Schwartz-Jampel syndrome (SJS, chondrodystrophic myotonia) is a rare autosomal recessive disease defined by myotonia, skeletal abnormalities, facial deformities, and delayed growth. Presentation is variable. It has 2 forms: SJS type 1 and SJS type 2. SJS type 1 is caused by HSPG2 gene mutations. SJS type 2 is caused by a mutation in the LIFR gene; many now consider this to be the same disease as Stuve-Wiedemann syndrome. SJS type 2 has a more severe phenotype than type 1 and most commonly affects individuals from the United Arab Emirates. Depending on the type, clinical signs may be apparent soon after birth or may not be recognized until infancy or age 2. The disease will typically stabilize after adolescence.

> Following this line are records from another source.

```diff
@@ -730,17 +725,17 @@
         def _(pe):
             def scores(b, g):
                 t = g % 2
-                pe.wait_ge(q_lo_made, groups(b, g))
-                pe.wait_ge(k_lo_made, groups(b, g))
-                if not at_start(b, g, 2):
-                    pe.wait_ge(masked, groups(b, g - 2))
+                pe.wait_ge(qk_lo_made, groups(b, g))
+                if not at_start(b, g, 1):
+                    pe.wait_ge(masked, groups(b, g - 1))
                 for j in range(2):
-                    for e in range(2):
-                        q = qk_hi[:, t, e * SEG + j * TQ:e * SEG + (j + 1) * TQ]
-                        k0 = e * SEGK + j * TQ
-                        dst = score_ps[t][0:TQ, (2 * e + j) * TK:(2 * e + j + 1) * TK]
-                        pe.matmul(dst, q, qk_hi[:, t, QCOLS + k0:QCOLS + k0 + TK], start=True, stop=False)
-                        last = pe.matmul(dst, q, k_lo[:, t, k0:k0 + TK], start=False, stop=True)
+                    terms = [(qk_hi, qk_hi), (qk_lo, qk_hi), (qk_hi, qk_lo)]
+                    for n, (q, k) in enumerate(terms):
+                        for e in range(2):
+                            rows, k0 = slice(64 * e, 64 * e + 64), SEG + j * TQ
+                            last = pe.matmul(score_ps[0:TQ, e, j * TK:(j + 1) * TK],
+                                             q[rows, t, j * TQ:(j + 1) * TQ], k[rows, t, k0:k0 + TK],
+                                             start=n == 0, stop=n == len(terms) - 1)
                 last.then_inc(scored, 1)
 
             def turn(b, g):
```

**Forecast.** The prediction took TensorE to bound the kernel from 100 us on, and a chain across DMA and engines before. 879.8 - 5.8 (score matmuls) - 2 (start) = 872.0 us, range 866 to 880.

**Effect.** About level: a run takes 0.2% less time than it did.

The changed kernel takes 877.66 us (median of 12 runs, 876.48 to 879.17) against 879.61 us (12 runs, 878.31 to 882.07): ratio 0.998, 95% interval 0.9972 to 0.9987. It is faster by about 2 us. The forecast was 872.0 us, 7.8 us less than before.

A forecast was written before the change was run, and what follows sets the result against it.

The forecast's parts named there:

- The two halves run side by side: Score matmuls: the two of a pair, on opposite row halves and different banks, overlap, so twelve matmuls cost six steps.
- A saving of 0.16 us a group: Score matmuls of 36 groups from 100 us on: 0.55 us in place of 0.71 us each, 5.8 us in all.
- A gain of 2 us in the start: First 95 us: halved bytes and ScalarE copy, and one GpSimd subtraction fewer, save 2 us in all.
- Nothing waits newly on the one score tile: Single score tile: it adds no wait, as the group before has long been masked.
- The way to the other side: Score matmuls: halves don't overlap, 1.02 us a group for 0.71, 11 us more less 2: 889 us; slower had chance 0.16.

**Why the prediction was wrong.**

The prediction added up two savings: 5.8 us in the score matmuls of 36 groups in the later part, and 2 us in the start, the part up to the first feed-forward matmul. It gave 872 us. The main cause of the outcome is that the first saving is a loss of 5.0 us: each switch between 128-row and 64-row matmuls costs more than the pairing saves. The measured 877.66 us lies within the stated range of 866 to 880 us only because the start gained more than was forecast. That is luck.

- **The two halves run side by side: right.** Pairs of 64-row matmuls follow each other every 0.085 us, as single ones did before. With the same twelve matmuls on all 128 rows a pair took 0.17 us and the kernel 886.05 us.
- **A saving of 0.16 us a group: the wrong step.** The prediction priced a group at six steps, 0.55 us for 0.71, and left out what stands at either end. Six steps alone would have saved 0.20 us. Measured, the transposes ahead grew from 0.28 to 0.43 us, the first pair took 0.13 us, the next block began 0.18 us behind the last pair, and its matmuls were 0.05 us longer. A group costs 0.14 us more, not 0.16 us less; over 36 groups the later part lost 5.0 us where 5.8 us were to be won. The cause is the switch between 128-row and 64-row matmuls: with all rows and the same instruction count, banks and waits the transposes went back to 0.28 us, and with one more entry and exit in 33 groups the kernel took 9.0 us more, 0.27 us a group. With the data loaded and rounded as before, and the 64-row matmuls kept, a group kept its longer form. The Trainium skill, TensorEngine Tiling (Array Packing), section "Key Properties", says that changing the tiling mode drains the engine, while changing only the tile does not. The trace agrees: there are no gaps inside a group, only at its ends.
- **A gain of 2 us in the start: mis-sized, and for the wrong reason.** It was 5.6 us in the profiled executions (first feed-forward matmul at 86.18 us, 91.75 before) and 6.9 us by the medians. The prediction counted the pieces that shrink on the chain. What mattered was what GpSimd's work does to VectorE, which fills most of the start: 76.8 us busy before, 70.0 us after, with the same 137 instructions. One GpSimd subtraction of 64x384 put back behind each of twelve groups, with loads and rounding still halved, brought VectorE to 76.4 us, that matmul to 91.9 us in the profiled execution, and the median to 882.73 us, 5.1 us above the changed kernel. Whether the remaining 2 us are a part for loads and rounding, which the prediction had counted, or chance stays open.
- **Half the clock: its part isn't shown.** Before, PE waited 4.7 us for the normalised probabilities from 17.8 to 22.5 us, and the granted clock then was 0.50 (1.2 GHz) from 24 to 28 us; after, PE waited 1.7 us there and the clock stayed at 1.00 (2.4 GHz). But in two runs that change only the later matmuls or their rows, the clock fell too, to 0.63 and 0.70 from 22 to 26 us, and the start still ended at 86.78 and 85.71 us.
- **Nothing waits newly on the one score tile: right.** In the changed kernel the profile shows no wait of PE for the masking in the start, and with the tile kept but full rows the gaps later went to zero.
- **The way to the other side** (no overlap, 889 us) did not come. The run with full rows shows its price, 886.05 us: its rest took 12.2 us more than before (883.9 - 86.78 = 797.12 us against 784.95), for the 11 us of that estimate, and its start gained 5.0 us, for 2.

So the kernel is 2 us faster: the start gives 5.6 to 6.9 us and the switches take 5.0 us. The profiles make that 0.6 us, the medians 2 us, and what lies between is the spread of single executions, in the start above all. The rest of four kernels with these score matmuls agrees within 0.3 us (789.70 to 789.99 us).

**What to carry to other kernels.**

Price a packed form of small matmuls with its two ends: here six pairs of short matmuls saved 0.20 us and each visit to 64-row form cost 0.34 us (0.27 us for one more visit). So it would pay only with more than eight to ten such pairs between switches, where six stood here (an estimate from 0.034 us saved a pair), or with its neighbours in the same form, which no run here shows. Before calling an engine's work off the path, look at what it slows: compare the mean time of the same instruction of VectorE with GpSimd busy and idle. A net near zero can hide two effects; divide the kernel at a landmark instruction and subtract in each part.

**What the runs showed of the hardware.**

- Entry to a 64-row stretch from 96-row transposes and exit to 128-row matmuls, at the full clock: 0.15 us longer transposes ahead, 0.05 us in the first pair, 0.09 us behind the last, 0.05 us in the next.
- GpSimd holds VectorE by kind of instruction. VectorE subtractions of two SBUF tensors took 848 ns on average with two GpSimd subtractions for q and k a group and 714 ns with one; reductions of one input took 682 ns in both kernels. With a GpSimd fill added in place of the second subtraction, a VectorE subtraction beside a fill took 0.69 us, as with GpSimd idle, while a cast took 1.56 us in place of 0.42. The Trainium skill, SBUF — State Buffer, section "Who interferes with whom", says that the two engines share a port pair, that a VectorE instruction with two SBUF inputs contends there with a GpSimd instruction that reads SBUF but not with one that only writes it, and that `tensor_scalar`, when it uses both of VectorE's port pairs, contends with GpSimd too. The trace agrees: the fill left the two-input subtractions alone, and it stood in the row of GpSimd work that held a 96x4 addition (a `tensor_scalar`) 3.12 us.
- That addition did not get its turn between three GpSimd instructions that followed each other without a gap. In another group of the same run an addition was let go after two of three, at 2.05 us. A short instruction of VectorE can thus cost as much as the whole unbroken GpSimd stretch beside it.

Most patients with SJS type 1 will have bone abnormalities and chondrodystrophy that may be recognized at birth or noticed by age 2. Additional skeletal malformations may include myotonic myopathy, small skeletal muscles, joint contractures, hip dysplasia, kyphoscoliosis, and pectus carinatum. Infants may have normal or low birth weight, and growth rate will usually fall below normal range within the first and second year of life. Patients may also experience delayed motor development that usually improves after age 2. Mental development is typically normal. Patients usually experience abnormally short stature into adulthood (dwarfism).

SJS type 2 patients are distinguished by unique facial abnormalities, muscle weakness, skeletal abnormalities, bowing of the limbs, and short stature. Joint contractures at birth may also occur. In severe cases, infants may have hyperthermia and trouble feeding, swallowing, and breathing, which may lead to life-threatening complications.

Treatment should be individualized to each patient and their specific symptoms and may require a multidisciplinary approach. Therapy is supportive and symptomatic. Early intervention is essential. Genetic counseling may be beneficial for affected patients and family.